When skiing season finally hits its full swing, you need to make sure that you’ve been stretching and preparing all summer long to ensure that your weekend on the slopes doesn’t end in a dangerous injury. Here at Orthopedic Associates of Denver, we’re proud to provide you with a number of different resources that should help to ensure that you’re well-prepared to hit the slopes and enjoy the wonderful winter past-time sport of skiing.

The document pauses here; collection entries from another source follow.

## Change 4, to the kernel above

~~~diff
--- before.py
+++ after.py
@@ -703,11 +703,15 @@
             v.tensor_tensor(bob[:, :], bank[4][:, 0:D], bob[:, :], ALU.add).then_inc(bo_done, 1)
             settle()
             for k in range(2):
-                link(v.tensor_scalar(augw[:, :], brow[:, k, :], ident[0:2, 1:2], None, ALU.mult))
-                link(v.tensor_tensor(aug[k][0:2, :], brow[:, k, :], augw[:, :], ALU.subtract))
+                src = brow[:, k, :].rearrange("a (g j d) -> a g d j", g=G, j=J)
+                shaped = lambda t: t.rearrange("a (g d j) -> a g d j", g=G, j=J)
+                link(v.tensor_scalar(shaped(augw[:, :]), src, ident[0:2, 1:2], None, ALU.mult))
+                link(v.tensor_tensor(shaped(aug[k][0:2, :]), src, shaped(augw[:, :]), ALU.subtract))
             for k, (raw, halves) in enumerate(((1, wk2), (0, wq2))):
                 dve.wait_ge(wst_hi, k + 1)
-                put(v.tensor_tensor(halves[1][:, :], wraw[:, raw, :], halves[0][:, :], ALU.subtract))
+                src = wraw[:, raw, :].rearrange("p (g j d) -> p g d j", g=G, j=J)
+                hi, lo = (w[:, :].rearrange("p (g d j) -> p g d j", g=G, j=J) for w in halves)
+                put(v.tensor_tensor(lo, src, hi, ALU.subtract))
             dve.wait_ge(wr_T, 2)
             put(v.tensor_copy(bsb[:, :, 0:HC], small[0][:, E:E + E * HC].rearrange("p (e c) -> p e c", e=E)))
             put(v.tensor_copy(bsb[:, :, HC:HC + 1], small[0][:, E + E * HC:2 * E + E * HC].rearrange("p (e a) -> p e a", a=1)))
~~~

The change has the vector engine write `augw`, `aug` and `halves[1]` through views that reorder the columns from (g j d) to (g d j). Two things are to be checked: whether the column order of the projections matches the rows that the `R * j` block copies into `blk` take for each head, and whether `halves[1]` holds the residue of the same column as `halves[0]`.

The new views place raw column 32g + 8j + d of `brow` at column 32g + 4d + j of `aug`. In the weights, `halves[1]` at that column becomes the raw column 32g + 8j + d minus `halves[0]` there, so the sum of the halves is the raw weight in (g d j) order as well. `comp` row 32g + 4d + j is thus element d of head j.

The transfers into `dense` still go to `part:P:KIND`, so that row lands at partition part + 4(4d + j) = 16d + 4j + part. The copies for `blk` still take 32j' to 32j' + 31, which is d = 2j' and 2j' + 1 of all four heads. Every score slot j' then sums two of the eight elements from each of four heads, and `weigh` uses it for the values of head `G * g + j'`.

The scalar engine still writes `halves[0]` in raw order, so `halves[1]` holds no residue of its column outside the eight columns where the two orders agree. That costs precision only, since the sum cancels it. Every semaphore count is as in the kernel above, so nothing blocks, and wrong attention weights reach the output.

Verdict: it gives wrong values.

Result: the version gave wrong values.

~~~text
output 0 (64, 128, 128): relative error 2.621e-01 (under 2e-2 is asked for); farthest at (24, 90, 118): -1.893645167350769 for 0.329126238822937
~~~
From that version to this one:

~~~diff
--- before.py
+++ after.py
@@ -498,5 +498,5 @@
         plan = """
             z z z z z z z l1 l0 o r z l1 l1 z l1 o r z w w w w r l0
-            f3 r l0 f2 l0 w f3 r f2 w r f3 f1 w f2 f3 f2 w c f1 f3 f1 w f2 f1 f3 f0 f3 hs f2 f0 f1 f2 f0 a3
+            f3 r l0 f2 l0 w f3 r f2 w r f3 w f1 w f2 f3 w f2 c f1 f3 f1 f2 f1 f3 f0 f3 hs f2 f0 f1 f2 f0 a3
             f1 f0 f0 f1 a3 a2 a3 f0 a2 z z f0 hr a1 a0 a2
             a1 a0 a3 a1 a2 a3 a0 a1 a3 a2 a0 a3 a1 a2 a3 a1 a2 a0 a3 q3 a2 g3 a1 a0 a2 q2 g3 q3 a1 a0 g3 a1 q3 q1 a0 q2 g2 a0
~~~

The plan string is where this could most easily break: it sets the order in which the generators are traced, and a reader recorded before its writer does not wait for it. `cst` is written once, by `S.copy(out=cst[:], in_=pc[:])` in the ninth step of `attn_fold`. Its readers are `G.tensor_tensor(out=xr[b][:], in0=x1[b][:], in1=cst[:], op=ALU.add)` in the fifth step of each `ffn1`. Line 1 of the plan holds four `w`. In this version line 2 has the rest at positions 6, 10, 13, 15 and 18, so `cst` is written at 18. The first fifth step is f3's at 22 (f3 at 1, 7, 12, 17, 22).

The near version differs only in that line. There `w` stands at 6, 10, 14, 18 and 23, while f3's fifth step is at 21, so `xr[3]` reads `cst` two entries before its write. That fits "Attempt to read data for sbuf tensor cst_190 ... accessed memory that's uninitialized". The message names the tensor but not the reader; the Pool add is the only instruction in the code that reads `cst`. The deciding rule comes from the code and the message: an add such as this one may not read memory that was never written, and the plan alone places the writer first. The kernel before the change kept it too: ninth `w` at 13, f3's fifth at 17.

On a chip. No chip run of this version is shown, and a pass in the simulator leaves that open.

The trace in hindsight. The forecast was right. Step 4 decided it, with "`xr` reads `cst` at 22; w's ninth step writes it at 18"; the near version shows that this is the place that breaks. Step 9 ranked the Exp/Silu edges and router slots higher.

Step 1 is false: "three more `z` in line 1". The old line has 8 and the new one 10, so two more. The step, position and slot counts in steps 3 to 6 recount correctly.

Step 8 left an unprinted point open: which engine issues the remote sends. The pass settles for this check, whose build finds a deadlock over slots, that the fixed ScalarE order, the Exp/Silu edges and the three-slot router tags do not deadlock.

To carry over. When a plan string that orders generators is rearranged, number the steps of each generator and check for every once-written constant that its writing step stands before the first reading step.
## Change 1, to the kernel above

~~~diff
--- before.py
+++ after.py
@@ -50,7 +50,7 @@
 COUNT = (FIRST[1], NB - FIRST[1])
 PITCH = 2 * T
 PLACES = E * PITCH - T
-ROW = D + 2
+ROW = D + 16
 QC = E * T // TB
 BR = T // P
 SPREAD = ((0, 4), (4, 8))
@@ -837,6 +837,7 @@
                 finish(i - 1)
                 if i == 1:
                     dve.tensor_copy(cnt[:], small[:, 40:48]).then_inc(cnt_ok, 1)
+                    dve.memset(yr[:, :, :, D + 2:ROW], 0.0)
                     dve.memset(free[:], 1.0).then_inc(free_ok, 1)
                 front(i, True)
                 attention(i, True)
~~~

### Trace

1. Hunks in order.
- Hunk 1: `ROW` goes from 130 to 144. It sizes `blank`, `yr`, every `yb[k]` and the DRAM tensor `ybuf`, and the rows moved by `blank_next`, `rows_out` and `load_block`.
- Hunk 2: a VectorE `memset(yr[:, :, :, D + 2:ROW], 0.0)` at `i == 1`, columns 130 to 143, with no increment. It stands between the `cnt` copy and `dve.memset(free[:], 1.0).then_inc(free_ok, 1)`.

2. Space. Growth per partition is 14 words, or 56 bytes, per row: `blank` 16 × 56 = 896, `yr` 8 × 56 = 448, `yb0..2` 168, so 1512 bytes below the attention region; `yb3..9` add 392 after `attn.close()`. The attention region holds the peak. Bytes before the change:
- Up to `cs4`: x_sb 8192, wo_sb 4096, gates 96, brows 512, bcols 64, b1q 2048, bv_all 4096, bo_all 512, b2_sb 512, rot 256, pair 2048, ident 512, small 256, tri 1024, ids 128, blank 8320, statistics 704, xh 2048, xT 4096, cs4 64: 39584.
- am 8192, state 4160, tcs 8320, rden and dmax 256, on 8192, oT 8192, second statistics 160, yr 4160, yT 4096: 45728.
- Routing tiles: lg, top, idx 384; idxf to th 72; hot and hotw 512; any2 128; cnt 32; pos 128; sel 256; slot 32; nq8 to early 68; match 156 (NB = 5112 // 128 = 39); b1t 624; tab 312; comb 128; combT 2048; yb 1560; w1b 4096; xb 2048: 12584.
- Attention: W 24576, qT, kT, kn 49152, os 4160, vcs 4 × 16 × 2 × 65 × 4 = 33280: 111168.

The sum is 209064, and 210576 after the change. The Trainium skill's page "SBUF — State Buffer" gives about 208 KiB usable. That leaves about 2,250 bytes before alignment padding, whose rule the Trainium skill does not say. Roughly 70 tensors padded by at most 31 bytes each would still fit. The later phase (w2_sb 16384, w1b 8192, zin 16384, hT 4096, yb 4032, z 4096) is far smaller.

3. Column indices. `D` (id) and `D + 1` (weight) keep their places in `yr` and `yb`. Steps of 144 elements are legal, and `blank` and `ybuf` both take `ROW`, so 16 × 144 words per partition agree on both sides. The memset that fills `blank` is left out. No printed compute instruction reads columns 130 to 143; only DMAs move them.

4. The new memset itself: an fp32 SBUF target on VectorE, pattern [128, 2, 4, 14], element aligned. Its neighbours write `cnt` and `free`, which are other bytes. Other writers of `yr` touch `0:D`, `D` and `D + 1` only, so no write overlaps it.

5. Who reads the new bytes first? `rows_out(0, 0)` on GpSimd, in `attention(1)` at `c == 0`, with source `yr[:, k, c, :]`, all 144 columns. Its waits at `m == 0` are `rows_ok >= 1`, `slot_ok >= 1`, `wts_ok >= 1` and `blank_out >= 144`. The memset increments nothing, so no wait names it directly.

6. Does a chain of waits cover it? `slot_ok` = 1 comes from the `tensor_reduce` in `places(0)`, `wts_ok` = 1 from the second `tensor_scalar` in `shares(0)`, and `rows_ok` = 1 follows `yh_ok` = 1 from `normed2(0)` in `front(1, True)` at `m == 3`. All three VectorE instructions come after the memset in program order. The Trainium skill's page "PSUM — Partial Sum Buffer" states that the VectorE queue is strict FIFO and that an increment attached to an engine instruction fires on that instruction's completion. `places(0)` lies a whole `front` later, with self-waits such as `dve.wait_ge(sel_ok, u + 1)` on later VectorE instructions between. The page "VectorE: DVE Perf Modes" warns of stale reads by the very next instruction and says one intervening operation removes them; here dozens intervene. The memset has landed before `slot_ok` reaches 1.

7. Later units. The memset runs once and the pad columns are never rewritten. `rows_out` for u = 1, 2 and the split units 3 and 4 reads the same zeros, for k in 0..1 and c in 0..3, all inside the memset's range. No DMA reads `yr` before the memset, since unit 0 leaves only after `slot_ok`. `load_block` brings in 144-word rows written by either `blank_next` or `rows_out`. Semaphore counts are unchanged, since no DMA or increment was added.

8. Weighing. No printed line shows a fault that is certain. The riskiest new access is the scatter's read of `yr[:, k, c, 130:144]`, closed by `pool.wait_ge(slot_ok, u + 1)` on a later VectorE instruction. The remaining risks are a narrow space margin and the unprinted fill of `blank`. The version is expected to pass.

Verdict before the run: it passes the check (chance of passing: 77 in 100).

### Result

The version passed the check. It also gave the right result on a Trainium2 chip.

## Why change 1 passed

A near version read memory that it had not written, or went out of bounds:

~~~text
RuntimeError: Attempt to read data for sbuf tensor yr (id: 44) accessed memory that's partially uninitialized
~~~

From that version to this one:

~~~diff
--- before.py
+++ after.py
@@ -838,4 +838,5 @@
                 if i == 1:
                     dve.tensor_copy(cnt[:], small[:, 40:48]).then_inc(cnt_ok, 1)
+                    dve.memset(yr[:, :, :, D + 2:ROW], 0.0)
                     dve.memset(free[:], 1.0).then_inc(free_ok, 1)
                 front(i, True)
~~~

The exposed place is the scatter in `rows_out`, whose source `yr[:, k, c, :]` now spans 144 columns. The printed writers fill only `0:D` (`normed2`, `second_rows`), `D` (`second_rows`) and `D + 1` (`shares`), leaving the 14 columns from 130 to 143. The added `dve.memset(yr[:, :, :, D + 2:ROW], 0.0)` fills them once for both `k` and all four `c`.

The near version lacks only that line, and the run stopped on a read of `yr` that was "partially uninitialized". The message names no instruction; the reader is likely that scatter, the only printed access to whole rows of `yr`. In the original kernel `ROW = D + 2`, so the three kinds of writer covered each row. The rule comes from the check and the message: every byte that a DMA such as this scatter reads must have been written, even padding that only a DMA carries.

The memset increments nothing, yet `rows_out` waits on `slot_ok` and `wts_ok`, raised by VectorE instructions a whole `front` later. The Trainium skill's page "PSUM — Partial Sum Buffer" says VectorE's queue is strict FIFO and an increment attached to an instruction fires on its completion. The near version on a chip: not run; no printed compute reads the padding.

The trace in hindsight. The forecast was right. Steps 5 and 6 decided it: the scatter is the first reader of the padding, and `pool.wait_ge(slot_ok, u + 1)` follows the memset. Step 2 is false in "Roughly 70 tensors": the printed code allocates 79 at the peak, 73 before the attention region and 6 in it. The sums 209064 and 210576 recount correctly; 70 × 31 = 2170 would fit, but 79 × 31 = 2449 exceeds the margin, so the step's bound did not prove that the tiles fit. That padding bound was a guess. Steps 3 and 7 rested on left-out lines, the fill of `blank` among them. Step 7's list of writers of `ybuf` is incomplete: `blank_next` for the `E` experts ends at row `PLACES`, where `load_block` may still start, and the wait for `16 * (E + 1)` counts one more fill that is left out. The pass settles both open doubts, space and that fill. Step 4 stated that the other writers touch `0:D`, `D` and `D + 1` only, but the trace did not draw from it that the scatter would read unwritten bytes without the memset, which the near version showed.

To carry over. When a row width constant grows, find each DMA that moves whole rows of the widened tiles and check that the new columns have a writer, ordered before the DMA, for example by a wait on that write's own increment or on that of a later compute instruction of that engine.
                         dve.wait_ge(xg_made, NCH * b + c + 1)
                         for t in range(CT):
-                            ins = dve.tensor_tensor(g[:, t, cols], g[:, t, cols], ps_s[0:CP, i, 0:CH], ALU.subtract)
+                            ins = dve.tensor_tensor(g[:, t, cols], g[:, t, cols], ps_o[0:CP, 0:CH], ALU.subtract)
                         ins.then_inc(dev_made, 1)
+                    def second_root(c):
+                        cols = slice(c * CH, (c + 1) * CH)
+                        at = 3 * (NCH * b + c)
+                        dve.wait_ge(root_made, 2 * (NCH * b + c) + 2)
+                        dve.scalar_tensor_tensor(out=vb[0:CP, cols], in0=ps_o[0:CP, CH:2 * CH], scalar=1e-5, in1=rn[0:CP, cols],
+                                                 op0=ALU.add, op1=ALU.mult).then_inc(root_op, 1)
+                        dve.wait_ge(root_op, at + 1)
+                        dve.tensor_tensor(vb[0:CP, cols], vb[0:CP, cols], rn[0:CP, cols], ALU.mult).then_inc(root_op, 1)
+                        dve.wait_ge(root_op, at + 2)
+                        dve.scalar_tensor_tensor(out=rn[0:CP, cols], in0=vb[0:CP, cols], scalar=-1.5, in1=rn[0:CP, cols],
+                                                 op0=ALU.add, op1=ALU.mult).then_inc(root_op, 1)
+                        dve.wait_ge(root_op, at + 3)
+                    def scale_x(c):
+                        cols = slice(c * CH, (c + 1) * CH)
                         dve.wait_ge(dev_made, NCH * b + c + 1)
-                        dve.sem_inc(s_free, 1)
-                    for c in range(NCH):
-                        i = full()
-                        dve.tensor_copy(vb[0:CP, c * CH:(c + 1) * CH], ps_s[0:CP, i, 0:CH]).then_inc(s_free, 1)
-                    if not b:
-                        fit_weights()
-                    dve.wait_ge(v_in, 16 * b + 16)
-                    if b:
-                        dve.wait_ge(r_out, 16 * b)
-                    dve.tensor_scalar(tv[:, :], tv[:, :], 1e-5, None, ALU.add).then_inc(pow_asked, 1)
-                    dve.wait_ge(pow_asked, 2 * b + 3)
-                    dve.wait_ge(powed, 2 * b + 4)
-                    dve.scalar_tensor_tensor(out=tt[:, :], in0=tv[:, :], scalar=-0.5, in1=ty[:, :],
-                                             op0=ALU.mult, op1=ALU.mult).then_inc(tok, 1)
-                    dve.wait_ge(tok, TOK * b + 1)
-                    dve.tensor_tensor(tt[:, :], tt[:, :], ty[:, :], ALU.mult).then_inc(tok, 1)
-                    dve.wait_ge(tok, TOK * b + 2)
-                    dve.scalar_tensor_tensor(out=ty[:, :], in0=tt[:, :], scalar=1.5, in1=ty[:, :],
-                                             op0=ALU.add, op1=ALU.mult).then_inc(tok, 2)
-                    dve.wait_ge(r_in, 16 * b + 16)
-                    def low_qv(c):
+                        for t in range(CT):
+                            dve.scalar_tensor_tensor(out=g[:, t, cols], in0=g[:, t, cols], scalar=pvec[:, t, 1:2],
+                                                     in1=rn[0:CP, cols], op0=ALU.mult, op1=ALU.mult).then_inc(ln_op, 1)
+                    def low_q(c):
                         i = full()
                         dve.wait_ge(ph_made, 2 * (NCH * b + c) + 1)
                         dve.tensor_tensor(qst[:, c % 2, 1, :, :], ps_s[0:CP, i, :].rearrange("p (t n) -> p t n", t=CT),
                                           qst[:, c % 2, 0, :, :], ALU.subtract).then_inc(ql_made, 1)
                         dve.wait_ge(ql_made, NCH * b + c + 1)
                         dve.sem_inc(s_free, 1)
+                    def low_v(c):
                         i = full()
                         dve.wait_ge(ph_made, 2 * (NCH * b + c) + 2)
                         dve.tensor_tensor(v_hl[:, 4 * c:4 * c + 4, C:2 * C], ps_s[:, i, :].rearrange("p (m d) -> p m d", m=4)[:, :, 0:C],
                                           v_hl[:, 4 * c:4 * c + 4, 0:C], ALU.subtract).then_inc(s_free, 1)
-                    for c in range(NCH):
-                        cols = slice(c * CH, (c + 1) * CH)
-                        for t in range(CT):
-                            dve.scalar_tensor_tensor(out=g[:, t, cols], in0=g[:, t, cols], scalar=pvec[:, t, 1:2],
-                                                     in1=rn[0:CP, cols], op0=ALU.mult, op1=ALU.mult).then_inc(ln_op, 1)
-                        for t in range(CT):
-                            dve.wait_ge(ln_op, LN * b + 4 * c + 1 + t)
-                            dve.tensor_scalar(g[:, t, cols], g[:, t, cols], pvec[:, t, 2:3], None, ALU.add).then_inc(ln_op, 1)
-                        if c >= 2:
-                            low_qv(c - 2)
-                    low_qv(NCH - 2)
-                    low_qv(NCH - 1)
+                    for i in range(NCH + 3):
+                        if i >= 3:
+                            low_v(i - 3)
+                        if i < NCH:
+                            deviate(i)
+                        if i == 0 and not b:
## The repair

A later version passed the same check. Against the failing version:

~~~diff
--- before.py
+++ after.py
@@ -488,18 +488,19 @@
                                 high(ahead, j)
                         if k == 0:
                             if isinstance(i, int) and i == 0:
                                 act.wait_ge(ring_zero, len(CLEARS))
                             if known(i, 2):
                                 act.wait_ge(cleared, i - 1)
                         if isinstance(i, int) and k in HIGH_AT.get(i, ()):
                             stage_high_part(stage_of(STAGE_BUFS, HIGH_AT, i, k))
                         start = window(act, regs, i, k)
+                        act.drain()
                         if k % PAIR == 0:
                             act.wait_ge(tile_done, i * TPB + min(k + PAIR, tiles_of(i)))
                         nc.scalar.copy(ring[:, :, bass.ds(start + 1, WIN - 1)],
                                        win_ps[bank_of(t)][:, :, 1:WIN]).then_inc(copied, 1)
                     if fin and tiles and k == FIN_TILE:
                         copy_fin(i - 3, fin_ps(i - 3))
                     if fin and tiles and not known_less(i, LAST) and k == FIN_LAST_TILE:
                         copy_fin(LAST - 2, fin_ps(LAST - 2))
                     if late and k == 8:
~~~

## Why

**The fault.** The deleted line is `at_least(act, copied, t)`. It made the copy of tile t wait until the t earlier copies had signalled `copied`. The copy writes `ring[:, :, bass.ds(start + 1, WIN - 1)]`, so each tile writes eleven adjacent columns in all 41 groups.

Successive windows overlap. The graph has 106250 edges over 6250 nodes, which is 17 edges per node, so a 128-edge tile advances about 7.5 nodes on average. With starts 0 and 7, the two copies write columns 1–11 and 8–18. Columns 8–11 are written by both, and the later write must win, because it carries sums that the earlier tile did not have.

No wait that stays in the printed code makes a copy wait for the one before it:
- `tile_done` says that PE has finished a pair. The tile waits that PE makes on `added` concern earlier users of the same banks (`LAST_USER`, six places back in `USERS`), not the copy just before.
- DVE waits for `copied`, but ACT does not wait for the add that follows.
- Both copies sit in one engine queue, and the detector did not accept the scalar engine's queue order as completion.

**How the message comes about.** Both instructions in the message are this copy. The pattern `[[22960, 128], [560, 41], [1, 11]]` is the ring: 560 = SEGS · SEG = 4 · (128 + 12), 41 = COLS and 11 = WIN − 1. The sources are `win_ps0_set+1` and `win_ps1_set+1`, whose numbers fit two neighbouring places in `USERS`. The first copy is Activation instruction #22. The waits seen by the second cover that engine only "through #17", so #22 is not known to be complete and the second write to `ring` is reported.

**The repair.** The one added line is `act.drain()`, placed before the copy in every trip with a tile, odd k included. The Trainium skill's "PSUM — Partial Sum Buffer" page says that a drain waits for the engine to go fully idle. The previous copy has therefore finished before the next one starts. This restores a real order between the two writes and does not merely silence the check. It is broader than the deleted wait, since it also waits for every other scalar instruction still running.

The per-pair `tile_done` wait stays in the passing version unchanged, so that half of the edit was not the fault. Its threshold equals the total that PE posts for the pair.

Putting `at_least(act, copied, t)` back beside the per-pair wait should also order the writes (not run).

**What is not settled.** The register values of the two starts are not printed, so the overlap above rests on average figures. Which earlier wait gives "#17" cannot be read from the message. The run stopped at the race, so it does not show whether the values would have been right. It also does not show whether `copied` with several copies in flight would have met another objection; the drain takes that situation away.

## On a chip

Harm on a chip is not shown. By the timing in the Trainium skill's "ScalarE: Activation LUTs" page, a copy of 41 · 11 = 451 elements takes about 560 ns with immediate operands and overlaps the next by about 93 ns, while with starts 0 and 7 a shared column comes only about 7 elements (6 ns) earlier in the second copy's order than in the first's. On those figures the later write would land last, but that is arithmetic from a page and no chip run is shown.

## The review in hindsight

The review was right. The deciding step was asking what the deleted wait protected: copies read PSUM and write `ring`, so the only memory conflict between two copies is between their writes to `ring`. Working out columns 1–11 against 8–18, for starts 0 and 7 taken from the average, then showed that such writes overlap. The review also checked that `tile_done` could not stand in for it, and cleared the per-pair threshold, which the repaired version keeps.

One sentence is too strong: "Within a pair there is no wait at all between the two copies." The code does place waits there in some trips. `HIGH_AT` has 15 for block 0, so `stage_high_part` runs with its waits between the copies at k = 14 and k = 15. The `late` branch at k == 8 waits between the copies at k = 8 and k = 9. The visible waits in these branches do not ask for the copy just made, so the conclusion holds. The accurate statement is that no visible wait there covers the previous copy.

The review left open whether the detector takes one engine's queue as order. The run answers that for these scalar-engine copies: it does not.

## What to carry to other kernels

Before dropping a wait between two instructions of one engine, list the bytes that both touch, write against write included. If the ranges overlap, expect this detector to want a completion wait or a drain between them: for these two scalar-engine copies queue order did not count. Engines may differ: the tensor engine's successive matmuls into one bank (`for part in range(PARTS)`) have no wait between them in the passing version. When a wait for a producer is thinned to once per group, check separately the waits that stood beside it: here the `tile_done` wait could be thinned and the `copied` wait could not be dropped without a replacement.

In our last installment, we talked about the low lunge workout, and how this particular stretch can help to increase the flexibility and strengthen a number of important body areas that are used during the demanding sport. Today, we’ll introduce another stretch that will also help to increase your flexibility and build strength in your core, which will make all the difference between a successful run and a dangerous run.
Take a look below and let’s get started.
Exercise #2: The Sitting Side Stretch
Now, the sitting side stretch is just as important as the low lunge – if not more so! Why? Because the sitting side stretch helps to stretch out the muscles that you’ll use to side bend. More than likely, these muscles are going to be critically important as you rush down the hill and look to efficiently and effectively edge through those sharp and intense turns.
Here’s How You Do It!
• Step 1: First, take a seat down on the floor, and fold both of your legs over to the left side of your body.
• Step 2: Then, reach your right arm high over your head, and make sure that you’re not allowing your back to arch during the movement.
• Step 3: Check to make sure that your core and abdominal muscles are highly engaged during this movement.
• Step 4: Hold this pose for about five breaths before slowly straightening out.
• Step 5: Repeat on the opposite side.
And from there, you should have everything that you need to best prepare your body for those hairpin turns while skiing down the slopes at warp speed. Not only will this stretch help you build the flexibility that you need to remain agile and quick on your feet while speeding down the hill, but they’ll also help you to strengthen your core, find your balance, and protect you against injury, should you ever experience a slip or a fall.
If you should ever have any questions about how to best prepare your body for your ski weekend coming up, please don’t hesitate to reach out to us. At Orthopedic Associates, we’re always ready to help ensure that our clients are well-prepared have a safe trip.
So, for your next ski trip, be sure to practice this stretch at least 4 times a week in the weeks leading up to your date, so that you can best prepare your body for a weekend on the slopes. Never risk an injury, just simply enjoy!